Exercise:
Gather, from the listing beneath this task, every line holding the string "nothing".

Data to examine:
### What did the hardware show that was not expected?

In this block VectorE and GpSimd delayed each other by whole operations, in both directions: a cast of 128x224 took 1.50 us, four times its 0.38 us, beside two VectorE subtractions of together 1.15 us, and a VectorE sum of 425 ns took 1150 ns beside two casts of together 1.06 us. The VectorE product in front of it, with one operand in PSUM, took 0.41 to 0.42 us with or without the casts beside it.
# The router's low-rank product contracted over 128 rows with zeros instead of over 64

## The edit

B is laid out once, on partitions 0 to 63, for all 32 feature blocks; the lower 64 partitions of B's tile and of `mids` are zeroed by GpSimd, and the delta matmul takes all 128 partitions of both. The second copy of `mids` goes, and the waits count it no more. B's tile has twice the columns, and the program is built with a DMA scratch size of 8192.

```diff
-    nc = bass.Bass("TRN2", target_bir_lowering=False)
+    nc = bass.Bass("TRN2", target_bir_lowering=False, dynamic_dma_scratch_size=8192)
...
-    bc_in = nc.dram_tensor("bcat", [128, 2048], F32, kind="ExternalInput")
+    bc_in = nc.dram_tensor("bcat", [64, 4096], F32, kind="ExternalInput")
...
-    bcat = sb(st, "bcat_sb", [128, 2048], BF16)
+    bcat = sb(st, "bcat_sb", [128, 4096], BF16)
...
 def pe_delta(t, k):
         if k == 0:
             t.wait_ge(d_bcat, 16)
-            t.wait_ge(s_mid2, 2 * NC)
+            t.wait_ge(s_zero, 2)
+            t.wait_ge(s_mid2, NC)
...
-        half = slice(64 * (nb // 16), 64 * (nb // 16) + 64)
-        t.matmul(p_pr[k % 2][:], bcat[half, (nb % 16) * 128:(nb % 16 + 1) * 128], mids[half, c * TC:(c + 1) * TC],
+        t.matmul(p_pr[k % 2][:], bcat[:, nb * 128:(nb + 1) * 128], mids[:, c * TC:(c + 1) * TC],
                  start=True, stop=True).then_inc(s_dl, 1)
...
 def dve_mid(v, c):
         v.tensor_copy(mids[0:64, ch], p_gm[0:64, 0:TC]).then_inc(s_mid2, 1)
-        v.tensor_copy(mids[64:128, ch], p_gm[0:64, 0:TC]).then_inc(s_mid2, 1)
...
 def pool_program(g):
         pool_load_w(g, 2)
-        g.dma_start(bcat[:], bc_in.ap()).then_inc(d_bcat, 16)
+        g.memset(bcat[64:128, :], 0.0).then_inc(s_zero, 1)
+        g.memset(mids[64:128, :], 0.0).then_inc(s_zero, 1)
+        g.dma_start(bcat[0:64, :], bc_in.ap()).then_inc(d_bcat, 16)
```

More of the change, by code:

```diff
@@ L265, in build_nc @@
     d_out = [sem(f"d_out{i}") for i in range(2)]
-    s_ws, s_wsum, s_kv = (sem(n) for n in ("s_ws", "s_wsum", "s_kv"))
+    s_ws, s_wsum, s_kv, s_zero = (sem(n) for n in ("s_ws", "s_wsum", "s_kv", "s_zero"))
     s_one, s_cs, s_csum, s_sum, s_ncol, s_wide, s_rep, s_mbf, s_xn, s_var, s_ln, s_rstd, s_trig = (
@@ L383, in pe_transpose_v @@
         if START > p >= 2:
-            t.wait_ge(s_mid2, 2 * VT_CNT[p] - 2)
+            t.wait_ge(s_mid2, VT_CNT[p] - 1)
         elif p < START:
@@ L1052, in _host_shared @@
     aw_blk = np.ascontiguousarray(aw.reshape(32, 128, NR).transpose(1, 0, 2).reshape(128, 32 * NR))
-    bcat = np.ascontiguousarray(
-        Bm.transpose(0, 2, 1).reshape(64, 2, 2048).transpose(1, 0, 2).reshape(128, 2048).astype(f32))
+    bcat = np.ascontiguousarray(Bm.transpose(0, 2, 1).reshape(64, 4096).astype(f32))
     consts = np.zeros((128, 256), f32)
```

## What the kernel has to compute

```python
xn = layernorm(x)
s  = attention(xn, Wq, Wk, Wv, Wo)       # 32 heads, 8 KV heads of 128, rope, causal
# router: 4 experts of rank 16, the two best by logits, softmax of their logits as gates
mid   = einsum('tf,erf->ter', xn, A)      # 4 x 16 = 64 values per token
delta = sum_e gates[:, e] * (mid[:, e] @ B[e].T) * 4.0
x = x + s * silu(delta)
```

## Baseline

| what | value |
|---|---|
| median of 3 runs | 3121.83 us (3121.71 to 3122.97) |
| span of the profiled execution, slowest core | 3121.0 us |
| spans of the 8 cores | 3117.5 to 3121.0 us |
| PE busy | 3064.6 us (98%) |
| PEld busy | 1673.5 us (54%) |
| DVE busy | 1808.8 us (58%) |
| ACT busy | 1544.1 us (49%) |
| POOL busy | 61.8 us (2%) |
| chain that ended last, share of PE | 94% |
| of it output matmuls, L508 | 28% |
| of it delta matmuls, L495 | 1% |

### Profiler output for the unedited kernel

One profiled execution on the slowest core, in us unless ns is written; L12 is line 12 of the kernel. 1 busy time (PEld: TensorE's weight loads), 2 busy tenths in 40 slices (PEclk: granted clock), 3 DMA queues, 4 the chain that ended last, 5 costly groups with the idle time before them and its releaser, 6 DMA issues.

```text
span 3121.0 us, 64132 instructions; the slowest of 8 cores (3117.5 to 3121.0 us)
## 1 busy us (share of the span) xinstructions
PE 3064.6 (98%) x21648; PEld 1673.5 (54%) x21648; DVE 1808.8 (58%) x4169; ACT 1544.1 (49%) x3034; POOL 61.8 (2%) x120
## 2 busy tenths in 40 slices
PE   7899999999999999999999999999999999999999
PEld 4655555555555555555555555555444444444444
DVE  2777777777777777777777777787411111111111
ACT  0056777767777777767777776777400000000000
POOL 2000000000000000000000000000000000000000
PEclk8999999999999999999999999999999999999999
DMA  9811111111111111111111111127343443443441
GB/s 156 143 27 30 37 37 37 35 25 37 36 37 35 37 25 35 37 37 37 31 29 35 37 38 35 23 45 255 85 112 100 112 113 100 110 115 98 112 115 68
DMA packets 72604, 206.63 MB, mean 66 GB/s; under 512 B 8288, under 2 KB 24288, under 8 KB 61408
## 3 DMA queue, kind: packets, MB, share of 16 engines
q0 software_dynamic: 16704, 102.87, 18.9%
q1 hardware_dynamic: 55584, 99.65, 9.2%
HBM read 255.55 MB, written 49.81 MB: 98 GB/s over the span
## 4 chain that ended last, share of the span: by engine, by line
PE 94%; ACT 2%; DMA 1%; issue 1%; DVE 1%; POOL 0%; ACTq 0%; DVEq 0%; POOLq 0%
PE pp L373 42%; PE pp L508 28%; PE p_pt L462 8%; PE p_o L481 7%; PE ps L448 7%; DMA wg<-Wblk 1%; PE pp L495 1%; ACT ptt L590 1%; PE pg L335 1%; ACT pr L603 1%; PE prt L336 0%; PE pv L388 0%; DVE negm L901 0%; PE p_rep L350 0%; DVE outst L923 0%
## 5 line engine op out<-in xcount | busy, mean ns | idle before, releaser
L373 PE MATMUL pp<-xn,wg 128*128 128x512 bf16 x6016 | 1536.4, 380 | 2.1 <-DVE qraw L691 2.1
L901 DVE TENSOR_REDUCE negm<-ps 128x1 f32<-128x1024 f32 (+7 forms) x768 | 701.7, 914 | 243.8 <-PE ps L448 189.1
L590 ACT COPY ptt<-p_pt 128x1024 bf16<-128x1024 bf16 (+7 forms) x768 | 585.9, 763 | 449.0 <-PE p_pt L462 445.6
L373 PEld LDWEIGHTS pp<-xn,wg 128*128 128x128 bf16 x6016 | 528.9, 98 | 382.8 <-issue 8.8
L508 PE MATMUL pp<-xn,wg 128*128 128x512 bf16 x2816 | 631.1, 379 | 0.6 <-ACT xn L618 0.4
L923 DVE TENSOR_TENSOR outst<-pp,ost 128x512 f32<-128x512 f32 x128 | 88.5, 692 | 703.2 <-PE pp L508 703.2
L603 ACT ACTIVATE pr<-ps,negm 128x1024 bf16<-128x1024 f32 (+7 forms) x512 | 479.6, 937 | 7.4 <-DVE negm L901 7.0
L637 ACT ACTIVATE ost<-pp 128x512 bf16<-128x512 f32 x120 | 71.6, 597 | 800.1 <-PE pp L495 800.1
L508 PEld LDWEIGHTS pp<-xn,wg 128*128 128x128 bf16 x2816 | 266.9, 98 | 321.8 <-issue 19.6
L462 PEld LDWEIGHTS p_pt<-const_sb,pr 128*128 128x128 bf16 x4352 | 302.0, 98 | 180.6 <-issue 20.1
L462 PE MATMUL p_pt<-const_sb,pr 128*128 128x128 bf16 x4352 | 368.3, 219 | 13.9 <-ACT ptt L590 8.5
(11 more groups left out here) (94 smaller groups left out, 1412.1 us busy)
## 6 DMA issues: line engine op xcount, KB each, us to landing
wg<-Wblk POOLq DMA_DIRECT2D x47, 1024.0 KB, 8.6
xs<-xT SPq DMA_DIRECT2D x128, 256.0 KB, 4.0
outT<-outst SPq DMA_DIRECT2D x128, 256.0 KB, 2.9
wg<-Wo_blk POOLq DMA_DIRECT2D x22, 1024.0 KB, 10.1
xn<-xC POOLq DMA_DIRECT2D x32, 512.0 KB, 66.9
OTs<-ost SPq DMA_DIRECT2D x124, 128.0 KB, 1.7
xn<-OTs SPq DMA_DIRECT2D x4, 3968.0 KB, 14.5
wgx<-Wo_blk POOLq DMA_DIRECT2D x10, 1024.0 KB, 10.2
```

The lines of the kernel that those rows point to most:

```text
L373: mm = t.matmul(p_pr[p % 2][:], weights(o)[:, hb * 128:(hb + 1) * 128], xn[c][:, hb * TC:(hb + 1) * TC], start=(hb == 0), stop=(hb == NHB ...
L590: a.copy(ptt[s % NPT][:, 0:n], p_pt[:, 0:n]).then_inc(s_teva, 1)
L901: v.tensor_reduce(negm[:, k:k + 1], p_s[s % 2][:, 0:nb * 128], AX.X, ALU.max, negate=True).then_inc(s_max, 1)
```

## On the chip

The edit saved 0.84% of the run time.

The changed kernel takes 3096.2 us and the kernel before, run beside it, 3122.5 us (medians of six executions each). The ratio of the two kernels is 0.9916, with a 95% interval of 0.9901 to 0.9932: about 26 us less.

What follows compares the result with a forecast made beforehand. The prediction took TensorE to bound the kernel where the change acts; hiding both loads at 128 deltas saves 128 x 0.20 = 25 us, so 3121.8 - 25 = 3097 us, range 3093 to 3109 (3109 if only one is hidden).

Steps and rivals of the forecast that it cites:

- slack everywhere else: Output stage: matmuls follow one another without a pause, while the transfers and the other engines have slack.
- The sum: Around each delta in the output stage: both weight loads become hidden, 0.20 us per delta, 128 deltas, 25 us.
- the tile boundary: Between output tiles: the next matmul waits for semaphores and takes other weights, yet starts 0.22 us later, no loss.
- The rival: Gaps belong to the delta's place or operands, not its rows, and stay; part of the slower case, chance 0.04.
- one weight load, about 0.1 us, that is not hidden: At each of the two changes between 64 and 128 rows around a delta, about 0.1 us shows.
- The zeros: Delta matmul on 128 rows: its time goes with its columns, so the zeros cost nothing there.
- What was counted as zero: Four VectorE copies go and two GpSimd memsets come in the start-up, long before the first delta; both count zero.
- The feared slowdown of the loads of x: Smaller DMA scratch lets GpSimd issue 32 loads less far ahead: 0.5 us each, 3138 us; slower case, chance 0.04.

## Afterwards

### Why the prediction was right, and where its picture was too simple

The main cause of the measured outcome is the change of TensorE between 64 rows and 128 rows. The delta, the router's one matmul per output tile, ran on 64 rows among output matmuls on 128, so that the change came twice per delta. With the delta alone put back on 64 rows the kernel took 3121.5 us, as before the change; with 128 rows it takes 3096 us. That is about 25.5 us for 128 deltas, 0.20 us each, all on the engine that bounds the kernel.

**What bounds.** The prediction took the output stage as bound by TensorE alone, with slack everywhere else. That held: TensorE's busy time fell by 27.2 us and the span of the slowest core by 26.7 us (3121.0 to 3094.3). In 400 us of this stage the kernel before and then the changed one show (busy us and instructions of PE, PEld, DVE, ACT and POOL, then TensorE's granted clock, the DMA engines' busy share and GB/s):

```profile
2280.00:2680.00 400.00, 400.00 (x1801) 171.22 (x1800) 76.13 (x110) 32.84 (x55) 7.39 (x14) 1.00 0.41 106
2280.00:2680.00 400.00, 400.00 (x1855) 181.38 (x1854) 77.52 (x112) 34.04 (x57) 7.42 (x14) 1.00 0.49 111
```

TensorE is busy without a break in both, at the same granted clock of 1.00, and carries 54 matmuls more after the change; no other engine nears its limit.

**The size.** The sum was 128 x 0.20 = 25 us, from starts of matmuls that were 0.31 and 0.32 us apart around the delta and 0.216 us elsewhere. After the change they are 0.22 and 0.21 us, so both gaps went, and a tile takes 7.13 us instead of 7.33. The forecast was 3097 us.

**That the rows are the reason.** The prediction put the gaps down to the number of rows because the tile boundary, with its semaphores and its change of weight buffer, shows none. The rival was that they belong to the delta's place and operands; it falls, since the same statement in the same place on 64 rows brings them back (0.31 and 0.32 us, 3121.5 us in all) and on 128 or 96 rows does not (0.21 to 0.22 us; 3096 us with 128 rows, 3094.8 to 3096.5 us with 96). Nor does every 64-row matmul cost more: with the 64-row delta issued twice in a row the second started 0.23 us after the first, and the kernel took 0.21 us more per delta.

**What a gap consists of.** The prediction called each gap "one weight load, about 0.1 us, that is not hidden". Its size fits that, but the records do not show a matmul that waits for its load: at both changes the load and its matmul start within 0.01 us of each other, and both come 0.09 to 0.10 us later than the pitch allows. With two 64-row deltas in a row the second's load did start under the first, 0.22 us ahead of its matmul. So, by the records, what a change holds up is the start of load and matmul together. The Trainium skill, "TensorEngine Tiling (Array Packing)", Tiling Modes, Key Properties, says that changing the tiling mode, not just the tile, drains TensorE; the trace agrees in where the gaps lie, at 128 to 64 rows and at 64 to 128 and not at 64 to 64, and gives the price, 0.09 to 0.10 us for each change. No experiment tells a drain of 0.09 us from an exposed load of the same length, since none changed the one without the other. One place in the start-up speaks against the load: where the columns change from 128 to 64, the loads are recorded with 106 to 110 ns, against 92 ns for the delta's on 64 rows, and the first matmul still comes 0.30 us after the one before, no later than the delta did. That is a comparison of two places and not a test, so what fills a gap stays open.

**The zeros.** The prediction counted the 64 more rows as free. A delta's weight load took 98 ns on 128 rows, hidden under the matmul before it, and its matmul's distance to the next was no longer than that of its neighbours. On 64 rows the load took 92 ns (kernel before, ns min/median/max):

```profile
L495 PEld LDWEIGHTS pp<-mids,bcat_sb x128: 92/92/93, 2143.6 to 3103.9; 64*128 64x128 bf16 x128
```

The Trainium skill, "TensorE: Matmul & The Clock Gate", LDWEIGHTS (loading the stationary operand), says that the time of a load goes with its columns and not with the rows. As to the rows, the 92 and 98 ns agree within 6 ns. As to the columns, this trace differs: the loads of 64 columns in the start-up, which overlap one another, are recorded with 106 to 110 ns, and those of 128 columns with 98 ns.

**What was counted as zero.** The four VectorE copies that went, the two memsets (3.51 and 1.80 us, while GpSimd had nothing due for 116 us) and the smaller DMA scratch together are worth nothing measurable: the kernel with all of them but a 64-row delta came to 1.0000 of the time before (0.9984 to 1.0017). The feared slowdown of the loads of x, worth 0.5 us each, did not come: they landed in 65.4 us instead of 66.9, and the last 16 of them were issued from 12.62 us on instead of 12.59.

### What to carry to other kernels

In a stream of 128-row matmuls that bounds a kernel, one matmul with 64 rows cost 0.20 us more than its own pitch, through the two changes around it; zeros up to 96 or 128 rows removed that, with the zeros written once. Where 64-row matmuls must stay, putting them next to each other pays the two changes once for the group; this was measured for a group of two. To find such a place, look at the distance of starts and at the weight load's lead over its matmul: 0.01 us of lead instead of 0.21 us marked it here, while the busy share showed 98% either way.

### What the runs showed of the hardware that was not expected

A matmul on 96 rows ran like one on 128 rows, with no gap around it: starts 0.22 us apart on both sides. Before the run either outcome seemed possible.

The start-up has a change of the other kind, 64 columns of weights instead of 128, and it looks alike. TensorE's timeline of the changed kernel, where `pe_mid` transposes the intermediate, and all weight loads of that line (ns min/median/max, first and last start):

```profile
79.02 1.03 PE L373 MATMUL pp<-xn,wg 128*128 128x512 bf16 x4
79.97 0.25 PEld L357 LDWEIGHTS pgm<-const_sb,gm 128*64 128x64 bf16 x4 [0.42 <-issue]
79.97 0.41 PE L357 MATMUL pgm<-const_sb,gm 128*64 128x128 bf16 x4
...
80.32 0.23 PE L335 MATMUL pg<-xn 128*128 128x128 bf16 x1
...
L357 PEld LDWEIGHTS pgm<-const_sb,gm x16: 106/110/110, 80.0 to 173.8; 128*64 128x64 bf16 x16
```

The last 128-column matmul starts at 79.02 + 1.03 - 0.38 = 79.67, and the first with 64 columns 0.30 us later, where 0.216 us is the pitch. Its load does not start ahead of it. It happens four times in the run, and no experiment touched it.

Expected output:
- The zeros: Delta matmul on 128 rows: its time goes with its columns, so the zeros cost nothing there.
**What was counted as zero.** The four VectorE copies that went, the two memsets (3.51 and 1.80 us, while GpSimd had nothing due for 116 us) and the smaller DMA scratch together are worth nothing measurable: the kernel with all of them but a 64-row delta came to 1.0000 of the time before (0.9984 to 1.0017). The feared slowdown of the loads of x, worth 0.5 us each, did not come: they landed in 65.4 us instead of 66.9, and the last 16 of them were issued from 12.62 us on instead of 12.59.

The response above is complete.